The Tennessee native was first a stunt double for Richard Boone on the 1950s Western TV show Have Gun, Will Travel, and parlayed that into big-screen work on How the West Was Won, Little Big Man, Blazing Saddles, Chinatown and other films in the 1960s and '70s.

After enduring countless injuries — in his career, he broke 56 bones, including his back twice — Needham moved into filmmaking.

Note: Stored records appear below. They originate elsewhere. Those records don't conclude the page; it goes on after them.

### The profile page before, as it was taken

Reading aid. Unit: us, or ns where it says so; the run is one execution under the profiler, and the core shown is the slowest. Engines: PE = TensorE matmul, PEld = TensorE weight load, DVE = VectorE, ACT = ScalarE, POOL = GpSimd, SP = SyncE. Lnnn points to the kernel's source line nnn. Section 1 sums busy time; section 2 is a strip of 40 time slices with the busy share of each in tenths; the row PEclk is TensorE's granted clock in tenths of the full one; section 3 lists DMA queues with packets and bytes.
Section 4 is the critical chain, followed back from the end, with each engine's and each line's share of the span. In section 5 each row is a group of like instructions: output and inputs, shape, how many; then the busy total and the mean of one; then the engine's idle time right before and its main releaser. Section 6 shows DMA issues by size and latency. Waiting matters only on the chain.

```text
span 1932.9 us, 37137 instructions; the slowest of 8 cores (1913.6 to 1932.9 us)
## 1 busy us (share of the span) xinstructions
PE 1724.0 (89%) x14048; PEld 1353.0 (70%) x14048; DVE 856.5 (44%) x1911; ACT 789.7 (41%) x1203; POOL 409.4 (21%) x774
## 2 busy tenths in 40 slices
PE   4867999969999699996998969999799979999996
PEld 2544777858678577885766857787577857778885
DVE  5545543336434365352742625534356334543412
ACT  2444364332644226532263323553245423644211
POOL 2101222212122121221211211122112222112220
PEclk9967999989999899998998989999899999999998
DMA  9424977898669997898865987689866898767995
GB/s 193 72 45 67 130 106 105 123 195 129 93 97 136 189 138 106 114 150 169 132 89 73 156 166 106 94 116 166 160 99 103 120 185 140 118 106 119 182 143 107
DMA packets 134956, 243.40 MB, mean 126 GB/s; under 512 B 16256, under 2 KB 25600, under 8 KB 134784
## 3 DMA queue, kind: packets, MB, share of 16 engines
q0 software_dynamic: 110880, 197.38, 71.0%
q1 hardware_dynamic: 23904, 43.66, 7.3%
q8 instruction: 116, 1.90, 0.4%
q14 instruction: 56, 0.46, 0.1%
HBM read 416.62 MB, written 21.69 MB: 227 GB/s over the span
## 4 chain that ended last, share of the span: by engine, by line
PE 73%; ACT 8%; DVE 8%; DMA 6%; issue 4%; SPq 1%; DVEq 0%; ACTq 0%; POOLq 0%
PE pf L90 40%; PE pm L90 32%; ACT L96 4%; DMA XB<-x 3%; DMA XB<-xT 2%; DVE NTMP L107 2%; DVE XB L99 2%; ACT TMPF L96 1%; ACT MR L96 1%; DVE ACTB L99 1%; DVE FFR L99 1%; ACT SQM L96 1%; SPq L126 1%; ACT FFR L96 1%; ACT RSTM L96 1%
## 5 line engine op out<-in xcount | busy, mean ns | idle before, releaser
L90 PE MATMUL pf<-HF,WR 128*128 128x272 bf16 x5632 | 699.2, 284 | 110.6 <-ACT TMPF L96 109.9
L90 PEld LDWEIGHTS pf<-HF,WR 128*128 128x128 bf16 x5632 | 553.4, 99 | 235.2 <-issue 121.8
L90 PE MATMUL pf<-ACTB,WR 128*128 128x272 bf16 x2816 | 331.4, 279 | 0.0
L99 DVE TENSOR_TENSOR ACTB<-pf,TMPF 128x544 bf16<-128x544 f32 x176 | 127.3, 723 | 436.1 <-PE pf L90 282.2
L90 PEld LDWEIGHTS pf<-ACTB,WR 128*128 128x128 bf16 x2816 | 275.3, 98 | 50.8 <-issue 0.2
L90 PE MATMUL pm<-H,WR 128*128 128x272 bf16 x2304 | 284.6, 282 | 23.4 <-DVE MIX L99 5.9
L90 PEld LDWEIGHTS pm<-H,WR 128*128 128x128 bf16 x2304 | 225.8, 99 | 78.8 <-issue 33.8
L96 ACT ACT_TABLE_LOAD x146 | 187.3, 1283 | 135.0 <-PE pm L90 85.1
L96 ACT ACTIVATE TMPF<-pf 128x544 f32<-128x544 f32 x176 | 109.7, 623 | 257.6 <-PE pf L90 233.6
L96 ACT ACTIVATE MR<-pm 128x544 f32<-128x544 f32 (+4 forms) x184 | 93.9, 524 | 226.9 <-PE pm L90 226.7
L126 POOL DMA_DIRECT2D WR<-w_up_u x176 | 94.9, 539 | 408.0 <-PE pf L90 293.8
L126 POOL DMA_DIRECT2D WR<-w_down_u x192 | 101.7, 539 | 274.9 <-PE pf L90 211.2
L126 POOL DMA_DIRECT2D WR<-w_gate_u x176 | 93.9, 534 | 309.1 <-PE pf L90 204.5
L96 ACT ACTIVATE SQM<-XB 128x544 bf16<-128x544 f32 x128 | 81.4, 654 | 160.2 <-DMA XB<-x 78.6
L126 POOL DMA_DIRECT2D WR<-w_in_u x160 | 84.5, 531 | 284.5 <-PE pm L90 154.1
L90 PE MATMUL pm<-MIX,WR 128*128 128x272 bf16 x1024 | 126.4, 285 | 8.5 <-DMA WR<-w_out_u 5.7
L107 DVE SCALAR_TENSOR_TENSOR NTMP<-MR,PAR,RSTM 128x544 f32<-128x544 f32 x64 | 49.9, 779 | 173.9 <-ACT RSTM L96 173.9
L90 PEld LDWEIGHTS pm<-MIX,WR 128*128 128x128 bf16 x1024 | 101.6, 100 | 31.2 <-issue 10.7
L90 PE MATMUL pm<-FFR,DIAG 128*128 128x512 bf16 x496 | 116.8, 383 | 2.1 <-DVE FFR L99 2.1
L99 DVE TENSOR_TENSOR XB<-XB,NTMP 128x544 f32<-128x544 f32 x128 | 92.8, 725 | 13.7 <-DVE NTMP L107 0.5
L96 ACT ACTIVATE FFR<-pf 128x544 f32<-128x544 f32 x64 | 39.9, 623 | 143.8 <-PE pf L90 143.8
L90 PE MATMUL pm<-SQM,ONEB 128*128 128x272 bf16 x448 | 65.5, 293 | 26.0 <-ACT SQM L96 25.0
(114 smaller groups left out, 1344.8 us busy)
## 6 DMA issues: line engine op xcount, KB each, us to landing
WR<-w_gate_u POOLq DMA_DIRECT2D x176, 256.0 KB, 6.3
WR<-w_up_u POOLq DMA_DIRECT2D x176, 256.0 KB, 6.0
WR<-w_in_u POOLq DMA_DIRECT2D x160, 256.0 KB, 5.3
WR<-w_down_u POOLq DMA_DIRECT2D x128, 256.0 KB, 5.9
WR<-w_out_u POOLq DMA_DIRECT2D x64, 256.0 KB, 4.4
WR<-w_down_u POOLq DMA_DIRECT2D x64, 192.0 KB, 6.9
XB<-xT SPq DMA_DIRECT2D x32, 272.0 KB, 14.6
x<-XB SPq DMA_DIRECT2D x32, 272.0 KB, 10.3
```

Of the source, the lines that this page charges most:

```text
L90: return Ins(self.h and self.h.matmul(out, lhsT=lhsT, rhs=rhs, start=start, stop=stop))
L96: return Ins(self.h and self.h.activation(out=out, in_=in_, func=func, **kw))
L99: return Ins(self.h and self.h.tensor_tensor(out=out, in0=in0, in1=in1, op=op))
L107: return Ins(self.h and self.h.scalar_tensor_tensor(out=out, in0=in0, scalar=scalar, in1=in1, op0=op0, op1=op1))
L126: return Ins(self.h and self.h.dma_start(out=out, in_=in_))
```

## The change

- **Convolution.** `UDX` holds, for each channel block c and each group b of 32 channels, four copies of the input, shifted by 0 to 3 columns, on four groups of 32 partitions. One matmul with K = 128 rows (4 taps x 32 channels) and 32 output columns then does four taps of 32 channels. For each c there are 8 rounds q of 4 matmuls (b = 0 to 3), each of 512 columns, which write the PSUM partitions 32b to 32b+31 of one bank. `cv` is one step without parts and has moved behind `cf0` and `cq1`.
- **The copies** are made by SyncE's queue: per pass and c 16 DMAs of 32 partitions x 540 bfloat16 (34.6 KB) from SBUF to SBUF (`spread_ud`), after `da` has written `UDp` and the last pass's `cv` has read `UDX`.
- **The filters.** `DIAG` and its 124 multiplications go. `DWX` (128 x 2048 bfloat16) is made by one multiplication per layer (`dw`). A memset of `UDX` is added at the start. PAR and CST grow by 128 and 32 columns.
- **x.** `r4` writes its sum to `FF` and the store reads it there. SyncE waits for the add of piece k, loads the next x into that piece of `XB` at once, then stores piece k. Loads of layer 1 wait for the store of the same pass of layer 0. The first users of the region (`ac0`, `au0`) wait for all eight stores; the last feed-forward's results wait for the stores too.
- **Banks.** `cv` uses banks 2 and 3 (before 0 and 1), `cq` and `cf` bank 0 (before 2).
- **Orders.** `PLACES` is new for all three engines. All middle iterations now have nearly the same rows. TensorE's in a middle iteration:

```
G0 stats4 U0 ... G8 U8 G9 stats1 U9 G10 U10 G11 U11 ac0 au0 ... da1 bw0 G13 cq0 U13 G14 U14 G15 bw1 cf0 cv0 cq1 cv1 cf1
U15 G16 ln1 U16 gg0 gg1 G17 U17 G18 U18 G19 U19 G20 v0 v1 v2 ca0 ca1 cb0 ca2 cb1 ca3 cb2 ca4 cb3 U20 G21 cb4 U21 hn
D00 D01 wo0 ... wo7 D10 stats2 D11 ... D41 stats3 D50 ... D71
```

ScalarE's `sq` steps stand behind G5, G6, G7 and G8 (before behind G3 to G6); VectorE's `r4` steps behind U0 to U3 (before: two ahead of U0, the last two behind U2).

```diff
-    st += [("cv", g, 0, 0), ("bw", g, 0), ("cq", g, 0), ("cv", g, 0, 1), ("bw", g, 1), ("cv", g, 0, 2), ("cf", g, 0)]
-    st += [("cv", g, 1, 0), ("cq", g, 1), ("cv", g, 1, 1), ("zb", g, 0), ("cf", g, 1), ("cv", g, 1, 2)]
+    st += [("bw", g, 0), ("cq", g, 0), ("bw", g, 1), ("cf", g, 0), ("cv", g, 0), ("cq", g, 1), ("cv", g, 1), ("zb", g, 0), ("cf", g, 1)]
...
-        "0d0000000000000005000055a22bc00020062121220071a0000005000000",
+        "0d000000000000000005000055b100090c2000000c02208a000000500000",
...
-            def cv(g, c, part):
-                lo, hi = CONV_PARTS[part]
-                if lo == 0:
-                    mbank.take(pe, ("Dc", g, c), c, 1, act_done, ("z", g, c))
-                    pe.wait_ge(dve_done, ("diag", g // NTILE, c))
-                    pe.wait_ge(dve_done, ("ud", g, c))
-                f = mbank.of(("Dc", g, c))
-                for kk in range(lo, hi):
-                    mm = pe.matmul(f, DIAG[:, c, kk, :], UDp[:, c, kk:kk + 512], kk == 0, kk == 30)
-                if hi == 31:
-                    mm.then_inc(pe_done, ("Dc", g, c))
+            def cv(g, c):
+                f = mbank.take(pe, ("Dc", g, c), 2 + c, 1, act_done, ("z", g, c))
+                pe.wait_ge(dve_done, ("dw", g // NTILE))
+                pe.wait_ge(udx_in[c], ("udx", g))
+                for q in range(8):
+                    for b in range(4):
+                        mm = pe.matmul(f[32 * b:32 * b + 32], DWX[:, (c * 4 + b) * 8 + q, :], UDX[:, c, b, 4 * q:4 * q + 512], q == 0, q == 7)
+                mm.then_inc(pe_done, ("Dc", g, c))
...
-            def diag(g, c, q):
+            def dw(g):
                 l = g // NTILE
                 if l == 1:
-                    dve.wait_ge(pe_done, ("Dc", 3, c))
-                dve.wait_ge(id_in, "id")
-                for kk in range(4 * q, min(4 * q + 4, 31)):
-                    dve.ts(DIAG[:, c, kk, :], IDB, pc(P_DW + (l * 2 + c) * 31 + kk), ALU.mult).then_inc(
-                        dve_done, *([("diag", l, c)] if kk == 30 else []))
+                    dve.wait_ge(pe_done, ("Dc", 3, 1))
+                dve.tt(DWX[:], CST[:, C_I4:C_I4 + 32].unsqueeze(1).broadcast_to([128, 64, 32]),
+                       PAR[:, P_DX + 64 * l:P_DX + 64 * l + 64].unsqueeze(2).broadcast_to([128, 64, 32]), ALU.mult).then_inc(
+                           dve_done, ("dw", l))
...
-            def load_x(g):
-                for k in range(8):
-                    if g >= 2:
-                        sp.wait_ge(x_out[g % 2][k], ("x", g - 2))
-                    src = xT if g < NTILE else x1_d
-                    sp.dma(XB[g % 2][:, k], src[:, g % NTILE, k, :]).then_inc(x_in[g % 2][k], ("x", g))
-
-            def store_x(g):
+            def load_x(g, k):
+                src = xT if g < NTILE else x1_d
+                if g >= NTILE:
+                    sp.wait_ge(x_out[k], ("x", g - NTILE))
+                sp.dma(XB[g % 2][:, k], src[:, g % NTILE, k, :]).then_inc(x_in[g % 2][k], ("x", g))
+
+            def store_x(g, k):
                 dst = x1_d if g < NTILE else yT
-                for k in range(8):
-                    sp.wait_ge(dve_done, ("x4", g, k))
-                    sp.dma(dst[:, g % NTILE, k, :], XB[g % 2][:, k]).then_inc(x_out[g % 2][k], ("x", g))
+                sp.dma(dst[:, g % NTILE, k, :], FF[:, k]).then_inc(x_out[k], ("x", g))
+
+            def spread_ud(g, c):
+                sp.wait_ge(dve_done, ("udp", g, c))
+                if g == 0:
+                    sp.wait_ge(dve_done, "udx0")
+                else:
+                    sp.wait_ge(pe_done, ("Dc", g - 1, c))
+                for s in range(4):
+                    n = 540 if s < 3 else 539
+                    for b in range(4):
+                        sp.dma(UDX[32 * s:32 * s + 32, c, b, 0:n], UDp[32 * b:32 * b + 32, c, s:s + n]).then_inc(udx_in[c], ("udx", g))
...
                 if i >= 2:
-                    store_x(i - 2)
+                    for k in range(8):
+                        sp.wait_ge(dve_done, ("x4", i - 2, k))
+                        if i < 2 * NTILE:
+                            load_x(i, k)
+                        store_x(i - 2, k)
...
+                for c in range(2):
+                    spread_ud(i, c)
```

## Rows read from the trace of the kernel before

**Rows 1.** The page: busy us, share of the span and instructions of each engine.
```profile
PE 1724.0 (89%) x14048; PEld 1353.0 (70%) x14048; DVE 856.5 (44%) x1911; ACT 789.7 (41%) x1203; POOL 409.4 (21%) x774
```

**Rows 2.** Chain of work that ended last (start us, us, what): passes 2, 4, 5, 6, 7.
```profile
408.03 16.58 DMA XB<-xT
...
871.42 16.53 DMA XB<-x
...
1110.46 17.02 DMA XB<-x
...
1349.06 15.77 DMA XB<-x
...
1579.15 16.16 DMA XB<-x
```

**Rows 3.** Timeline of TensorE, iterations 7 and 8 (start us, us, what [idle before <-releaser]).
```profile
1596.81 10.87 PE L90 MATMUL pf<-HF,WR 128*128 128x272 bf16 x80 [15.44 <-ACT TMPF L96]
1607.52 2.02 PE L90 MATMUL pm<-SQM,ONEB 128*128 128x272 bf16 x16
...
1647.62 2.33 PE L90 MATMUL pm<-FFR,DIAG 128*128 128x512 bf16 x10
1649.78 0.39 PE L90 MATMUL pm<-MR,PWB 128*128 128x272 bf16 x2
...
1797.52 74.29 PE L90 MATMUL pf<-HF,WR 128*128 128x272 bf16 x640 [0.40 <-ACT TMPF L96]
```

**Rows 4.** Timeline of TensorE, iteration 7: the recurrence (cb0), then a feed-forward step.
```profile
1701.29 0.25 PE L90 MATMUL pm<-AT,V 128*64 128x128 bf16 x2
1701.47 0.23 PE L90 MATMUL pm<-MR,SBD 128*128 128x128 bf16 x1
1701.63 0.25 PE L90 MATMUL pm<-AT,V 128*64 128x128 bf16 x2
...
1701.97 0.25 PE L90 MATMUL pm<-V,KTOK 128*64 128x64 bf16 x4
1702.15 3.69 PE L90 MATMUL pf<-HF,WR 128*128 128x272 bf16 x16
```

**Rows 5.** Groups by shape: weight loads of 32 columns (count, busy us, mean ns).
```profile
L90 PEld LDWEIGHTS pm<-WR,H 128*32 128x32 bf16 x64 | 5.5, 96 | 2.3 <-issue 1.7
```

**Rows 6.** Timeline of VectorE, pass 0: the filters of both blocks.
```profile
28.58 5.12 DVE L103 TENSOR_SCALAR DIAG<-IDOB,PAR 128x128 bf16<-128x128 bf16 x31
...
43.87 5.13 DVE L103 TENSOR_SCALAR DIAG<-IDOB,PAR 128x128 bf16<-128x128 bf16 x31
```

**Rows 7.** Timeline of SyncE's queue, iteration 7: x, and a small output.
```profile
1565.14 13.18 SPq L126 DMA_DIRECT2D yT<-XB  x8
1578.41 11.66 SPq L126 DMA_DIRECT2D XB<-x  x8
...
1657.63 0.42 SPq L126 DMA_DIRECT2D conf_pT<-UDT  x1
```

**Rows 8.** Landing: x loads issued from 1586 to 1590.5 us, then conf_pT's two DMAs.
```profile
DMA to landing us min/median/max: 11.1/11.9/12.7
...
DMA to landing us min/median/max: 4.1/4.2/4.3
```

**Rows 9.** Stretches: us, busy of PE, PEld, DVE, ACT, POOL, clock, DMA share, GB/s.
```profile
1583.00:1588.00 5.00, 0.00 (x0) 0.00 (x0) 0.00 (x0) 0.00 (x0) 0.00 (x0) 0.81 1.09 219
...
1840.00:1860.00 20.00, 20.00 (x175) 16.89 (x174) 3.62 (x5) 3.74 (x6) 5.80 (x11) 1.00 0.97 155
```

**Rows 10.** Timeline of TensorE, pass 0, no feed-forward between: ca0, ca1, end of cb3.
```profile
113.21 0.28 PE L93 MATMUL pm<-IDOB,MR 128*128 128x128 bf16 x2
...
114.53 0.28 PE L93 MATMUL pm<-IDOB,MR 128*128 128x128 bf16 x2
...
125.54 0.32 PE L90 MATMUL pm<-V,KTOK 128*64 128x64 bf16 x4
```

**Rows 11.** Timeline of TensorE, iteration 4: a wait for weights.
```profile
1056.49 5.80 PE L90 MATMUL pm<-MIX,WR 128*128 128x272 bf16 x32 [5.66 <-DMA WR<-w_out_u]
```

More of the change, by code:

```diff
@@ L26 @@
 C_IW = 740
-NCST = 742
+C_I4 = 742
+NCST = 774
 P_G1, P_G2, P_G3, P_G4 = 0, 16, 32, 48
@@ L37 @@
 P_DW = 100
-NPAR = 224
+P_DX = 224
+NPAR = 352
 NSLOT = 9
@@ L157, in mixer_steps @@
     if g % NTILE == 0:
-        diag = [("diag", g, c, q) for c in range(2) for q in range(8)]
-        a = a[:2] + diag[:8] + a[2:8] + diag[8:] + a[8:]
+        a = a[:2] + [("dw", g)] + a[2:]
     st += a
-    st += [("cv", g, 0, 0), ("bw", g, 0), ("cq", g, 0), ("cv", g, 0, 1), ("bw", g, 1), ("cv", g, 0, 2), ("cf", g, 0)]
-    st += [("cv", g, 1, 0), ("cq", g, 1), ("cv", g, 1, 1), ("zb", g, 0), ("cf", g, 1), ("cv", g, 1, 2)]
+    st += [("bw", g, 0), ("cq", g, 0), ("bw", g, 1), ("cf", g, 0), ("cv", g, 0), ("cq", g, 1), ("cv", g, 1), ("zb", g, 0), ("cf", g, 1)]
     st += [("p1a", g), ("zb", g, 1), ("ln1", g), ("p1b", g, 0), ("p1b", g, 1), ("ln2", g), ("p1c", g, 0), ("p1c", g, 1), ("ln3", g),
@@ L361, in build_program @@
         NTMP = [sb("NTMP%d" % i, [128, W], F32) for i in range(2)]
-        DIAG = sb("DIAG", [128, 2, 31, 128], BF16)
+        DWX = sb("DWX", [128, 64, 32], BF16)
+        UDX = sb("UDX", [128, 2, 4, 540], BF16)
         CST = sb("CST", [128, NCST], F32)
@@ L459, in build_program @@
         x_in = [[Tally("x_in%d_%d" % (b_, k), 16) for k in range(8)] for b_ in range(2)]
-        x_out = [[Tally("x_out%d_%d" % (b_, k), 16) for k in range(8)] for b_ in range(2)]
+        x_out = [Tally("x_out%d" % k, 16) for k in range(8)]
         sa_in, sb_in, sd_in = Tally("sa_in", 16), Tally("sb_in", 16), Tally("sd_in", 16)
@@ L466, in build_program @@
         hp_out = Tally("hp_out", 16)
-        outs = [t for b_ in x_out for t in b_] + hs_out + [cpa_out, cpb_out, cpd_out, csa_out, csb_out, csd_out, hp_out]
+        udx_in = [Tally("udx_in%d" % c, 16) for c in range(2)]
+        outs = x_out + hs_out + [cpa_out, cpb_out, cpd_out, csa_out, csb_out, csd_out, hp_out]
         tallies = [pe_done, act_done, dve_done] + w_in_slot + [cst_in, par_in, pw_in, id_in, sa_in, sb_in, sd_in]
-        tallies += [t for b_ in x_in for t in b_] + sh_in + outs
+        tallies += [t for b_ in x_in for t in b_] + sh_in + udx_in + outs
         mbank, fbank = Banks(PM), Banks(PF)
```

He wrote the screenplay for Smokey and the Bandit, and his friend Burt Reynolds offered him a chance to direct it as a 1977 comedy starring the actor and Sally Field.

Needham directed the 1980 Bandit sequel and the Reynolds movies Hooper (1978), Cannonball Run (1981) and Stroker Ace (1983), plus the Arnold Schwarzenegger-starring Western vehicle The Villain (1979), Megaforce (1982) and Rad (1986).

The former stuntman penned a 2011 memoir about his time in the movies, Stuntman!: My Car-Crashing, Plane-Jumping, Bone-Breaking, Death-Defying Hollywood Life.

In 2012, Needham was honored with a Governors Award from the Academy of Motion Pictures Arts and Sciences, and was introduced by Quentin Tarantino. "You know, you're looking at the luckiest man alive," Needham said during his acceptance speech. "And lucky to be alive."